The problem I’m having
My org recently migrated from one source data to another. This resulted in V1 and V2 versions of various data pipelines that have slightly different formats. V1 has data before [migration date] and V2 has data on or after [migration date]. I am trying to understand the best way to deprecate the V1 models, while still preserving V1 data and unioning it to the V2 table for reporting.

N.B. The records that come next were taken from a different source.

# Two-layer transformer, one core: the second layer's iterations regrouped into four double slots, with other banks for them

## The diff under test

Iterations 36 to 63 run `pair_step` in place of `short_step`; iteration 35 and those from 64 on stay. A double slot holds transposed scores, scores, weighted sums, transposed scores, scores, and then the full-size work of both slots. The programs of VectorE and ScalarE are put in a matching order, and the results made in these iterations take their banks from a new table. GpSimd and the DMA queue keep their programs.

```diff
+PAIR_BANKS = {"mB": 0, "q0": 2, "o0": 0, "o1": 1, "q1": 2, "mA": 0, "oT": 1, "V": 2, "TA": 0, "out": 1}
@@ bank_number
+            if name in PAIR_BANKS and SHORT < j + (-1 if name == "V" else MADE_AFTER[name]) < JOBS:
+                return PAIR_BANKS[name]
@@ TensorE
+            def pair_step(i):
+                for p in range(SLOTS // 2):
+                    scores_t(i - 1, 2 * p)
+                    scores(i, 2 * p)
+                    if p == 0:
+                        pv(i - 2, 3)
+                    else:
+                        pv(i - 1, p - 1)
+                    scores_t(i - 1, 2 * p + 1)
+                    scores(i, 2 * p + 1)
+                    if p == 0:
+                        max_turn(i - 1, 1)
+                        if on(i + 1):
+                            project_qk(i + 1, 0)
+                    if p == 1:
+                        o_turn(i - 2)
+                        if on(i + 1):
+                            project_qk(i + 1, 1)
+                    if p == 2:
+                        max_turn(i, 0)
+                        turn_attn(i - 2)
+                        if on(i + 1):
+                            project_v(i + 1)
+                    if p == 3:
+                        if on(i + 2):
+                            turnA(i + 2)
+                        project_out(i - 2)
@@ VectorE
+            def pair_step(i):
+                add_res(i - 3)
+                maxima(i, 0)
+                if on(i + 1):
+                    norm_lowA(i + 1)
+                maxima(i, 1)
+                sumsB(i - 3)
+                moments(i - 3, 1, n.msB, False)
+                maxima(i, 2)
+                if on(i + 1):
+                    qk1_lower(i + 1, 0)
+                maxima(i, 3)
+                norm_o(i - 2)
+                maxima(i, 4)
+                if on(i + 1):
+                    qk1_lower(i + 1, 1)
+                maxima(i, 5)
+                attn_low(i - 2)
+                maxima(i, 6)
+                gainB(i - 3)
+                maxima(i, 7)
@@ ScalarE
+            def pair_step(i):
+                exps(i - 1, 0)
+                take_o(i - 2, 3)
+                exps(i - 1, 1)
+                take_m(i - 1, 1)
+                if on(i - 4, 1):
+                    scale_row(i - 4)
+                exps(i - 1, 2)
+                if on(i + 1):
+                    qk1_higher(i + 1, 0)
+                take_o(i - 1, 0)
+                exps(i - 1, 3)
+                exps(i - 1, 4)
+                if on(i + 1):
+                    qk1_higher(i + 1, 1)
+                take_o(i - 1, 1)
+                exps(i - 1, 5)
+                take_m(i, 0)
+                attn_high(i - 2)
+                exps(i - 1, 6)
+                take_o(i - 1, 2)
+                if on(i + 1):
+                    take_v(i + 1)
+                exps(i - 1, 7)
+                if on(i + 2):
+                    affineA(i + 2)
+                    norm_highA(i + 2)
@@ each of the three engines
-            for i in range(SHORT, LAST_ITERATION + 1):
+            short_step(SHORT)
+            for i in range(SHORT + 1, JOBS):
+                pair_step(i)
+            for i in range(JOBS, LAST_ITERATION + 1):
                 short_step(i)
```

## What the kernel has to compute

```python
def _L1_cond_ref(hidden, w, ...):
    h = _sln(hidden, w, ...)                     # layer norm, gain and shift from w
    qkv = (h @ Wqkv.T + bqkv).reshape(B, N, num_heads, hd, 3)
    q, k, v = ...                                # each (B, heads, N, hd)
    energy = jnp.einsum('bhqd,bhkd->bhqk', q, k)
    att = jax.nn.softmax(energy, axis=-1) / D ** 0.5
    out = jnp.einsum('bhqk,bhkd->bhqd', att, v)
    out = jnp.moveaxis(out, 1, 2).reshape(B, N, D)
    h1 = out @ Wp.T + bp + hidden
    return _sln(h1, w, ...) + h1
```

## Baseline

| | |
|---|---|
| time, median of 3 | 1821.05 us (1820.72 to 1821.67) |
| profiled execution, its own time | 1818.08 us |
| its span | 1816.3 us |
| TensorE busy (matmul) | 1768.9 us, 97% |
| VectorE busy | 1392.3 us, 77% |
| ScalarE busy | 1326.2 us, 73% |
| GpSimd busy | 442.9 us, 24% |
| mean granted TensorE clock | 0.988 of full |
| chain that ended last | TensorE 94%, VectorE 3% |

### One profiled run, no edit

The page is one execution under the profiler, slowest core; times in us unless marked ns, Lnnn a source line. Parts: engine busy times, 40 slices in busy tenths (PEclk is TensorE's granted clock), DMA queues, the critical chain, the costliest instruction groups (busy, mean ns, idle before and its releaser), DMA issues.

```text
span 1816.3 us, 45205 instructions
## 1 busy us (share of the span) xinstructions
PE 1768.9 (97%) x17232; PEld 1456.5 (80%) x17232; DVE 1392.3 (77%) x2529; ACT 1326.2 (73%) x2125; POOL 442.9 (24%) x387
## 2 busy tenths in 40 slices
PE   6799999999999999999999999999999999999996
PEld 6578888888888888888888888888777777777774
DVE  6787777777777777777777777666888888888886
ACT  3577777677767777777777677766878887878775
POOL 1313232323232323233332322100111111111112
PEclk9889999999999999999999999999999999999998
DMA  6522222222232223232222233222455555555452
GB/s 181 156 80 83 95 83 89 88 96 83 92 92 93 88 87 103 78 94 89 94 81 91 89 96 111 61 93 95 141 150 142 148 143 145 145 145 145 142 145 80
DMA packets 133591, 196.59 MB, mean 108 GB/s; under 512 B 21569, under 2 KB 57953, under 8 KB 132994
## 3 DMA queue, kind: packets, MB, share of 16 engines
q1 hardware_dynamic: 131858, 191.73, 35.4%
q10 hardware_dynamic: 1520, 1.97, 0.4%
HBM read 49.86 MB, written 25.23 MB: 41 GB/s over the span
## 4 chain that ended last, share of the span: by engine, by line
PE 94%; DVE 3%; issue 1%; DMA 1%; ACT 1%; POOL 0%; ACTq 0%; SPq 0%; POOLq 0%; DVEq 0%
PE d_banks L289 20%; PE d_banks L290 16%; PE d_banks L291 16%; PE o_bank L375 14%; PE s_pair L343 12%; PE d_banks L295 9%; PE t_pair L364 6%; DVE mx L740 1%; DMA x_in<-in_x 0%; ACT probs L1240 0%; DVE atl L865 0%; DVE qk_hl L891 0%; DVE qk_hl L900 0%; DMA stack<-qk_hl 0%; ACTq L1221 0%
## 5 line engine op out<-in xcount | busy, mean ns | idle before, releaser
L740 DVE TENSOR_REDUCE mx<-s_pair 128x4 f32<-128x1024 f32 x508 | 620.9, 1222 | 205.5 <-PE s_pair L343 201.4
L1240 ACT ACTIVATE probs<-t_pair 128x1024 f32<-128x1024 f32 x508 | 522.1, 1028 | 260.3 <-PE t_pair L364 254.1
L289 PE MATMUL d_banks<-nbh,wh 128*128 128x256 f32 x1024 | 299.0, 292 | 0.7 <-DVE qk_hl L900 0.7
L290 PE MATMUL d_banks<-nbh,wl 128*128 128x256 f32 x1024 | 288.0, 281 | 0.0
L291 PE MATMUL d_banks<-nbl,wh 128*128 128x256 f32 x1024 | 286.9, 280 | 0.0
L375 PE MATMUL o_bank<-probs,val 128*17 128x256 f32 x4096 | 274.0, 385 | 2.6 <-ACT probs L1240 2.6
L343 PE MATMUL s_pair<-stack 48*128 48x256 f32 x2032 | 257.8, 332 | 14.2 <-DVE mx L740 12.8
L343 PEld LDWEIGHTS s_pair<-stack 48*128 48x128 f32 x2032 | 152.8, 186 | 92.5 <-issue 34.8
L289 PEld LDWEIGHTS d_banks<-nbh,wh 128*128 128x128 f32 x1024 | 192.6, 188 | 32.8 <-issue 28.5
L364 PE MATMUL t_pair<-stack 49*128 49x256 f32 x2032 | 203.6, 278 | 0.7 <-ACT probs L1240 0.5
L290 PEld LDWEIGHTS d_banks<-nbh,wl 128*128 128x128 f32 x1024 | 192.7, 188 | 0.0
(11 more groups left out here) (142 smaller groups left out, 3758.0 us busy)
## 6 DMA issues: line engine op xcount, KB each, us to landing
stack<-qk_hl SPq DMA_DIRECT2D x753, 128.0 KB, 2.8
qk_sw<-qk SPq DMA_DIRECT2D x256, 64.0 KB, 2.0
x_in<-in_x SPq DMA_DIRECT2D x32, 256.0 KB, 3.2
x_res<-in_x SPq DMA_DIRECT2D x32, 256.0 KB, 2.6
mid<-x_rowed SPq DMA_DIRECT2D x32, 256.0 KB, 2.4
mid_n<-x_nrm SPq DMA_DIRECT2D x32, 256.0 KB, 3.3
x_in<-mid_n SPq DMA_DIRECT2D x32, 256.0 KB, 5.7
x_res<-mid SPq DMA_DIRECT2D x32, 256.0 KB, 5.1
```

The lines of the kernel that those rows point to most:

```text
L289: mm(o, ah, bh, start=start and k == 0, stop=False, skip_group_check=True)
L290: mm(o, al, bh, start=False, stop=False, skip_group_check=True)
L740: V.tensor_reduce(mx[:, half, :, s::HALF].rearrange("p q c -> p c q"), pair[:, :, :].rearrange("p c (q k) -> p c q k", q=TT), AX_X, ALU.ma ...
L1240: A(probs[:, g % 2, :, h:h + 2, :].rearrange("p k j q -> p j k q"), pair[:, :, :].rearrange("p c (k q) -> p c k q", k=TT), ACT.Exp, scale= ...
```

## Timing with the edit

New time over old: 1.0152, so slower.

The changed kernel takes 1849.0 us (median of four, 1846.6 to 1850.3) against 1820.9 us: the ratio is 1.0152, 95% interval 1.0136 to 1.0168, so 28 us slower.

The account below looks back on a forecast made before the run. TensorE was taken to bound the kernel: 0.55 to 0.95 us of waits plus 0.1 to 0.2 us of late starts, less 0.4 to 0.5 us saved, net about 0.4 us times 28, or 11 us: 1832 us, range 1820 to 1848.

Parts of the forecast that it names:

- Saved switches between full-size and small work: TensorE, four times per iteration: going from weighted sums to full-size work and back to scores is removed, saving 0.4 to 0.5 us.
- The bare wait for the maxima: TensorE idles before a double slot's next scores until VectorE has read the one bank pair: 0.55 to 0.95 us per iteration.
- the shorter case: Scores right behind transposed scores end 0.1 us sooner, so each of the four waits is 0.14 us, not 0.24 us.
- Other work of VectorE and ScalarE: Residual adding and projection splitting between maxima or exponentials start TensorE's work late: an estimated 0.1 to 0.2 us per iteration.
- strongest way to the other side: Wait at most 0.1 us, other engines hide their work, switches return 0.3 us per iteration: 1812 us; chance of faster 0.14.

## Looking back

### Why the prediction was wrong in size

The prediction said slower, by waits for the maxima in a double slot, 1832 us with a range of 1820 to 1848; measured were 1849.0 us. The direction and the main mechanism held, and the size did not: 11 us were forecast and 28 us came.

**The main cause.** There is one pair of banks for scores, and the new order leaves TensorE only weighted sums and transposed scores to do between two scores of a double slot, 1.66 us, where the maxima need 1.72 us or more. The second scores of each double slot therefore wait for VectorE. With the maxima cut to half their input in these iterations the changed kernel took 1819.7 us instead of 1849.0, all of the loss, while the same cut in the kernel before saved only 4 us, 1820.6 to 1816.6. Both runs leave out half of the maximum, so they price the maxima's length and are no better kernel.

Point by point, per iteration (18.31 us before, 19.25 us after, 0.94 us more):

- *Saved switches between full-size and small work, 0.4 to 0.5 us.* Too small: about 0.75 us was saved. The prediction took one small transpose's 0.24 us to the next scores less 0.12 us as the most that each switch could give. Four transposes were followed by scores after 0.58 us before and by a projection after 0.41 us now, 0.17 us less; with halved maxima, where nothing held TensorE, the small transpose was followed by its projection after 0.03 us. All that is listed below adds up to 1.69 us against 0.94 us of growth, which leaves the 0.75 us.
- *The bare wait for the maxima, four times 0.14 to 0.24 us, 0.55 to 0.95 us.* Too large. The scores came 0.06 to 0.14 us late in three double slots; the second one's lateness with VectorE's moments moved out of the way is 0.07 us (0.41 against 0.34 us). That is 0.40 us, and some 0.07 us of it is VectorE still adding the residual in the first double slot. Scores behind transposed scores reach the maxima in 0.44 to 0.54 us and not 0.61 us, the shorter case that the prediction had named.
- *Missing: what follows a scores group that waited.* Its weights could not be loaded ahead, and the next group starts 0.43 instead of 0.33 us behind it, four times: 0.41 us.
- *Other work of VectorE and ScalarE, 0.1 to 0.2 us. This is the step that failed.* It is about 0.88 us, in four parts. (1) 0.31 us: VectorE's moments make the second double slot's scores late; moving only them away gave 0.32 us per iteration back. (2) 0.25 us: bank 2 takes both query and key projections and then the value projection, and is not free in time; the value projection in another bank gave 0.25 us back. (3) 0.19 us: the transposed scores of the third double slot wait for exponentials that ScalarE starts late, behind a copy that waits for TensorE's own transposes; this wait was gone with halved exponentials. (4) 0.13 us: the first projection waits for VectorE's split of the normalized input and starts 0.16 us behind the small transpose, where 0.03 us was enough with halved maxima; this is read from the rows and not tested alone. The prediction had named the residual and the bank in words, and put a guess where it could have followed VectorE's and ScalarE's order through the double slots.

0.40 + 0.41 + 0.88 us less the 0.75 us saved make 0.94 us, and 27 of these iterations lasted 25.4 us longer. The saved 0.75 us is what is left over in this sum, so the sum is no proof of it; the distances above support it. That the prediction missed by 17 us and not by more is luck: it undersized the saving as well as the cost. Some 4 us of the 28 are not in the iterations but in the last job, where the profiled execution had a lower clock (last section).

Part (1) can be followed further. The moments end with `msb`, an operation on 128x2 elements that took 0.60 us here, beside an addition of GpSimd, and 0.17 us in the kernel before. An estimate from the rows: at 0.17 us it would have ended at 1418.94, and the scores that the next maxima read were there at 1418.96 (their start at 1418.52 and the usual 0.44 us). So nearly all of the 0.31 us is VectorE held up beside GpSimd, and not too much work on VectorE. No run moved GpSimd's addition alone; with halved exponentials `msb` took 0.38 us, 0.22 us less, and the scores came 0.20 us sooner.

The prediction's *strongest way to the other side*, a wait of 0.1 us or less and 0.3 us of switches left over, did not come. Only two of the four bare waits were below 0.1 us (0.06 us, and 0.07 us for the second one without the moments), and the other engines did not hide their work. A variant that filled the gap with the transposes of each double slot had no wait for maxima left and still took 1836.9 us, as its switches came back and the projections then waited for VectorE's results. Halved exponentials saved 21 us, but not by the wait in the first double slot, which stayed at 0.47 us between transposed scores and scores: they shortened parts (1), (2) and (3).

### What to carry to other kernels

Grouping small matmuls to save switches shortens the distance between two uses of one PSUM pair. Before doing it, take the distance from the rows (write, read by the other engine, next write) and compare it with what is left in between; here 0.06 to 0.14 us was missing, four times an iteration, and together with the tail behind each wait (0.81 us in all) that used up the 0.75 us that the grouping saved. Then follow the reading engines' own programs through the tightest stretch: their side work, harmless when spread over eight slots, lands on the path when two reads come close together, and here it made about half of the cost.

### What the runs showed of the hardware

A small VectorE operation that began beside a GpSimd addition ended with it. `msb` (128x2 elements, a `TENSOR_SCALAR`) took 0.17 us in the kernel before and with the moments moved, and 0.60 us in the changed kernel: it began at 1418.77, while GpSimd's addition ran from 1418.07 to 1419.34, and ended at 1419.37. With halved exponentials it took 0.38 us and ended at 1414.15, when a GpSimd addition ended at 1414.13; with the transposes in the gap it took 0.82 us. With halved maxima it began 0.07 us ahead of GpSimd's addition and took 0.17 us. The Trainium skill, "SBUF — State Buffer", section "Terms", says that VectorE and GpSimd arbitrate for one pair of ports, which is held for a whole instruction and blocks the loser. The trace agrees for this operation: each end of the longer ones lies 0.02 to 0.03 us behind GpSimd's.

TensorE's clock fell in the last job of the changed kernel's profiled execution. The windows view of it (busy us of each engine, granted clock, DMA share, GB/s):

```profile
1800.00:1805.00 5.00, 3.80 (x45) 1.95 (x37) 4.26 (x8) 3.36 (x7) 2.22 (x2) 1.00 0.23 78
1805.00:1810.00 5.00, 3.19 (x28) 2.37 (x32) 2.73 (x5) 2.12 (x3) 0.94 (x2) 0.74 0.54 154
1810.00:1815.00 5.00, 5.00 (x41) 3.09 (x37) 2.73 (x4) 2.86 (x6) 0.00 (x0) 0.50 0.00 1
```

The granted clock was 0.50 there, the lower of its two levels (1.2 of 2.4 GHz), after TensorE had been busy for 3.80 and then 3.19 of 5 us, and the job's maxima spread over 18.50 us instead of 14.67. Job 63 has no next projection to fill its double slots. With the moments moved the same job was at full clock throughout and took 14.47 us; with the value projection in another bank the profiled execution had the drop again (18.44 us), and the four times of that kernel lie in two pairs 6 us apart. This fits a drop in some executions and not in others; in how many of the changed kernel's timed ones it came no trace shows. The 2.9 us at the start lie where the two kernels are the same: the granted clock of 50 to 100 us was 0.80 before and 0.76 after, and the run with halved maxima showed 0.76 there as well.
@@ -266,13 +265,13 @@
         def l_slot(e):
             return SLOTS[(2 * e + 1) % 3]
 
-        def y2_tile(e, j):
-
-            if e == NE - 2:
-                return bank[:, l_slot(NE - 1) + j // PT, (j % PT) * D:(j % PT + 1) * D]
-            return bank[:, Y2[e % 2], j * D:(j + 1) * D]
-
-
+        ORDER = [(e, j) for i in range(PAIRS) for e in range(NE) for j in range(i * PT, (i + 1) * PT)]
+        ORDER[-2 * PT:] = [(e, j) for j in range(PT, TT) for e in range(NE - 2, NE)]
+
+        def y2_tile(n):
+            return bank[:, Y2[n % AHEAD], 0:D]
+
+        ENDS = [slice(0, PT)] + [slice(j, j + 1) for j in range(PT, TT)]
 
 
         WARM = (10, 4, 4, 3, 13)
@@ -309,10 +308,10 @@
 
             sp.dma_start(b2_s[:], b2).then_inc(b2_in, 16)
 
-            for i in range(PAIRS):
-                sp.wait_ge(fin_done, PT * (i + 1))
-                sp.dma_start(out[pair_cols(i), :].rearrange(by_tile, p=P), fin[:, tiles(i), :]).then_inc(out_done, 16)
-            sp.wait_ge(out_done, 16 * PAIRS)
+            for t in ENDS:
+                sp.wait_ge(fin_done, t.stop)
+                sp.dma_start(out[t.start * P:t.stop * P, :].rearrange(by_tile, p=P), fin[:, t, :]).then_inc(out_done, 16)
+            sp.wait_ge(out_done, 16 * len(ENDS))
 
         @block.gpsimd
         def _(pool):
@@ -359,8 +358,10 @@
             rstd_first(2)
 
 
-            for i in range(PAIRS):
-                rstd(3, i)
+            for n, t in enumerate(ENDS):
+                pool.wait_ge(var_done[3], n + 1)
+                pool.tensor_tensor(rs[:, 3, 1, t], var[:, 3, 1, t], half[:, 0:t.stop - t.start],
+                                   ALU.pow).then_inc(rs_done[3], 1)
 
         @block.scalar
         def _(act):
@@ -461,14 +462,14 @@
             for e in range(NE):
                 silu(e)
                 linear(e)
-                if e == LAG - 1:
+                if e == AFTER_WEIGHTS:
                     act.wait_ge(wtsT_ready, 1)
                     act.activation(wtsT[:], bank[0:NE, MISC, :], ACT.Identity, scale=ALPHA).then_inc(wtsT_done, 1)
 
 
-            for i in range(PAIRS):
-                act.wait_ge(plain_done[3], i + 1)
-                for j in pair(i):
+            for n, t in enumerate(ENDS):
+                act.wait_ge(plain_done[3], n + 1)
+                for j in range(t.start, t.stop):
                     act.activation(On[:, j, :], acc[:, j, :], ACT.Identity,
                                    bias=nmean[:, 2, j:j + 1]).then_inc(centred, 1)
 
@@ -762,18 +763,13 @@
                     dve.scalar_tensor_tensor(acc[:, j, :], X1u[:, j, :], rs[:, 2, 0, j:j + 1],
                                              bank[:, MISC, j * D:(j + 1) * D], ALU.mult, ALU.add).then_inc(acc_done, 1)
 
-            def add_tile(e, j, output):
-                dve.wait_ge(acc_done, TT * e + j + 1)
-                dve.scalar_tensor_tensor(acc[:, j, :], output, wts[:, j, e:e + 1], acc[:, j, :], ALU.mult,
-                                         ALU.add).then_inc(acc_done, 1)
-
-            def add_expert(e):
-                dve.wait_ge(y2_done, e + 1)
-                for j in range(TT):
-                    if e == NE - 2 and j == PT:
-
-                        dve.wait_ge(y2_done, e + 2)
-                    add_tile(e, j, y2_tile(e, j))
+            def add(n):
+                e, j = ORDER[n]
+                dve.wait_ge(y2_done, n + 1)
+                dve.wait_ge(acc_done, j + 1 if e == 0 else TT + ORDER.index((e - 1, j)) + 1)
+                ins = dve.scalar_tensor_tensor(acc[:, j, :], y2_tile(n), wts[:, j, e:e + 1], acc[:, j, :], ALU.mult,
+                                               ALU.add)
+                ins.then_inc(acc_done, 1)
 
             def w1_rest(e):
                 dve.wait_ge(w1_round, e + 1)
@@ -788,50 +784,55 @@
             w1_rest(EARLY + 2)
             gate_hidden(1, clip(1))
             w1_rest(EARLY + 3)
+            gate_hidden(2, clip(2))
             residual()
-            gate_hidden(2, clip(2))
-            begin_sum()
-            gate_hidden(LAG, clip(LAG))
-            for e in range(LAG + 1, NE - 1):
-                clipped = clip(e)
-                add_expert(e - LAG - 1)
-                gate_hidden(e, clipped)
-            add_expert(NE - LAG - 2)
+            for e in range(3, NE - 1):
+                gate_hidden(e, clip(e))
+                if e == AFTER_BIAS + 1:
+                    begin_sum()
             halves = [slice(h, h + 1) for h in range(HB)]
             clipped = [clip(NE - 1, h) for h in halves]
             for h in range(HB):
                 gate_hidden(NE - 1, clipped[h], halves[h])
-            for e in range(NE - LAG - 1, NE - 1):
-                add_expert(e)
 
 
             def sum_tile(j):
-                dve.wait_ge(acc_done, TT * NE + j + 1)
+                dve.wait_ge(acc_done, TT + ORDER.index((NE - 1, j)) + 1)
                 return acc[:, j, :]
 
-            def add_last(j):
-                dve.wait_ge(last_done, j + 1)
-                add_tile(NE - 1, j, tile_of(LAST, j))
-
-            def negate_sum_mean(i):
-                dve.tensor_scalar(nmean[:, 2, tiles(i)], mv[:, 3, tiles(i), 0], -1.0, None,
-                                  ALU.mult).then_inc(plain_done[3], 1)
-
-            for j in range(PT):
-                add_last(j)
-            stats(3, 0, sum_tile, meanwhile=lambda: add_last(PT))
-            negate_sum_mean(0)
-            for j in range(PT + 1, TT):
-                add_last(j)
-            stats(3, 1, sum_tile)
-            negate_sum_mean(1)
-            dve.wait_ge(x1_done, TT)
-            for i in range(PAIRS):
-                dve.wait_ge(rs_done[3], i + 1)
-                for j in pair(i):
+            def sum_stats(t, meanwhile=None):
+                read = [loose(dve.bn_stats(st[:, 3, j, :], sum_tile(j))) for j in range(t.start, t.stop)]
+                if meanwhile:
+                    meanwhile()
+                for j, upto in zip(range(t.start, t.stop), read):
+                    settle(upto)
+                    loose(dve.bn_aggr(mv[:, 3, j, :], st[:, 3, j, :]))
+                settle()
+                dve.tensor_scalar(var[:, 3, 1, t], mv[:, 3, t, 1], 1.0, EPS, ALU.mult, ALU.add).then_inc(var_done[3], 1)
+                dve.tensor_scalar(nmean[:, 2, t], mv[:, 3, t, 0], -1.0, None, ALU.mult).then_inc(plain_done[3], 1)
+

The context of why I’m trying to do this
My org would still like to do historical reporting before [migration date], ideally all in one table.
What I’ve already tried
We have tried to do the following:
V1.sql (table)
V1_to_v2.sql (table) which contains all the necessary translations of the final output to match V1 and V2.
V2.sql (incremental)
After we have the above tables, we need to union the data. The approach we used was:
Run V1_to_v2, rename the table in BQ to “V2”, then run the incremental V2.sql everyday like normal. The concern is someone will try to do a full-refresh on this table and will return data only on or after [migration date].
I am looking for suggestions on this strategy.
I definitely want to archive the v1.sql. From here, do i need a snapshot of V1_to_v2? Should I set V1_to_v2 as a source in the v2.sql file? If i archive the V1.sql and try to use {{ref(‘V1’)}} in V2.sql, i get an error that the node doesnt exist.
Any recommendations are appreciated!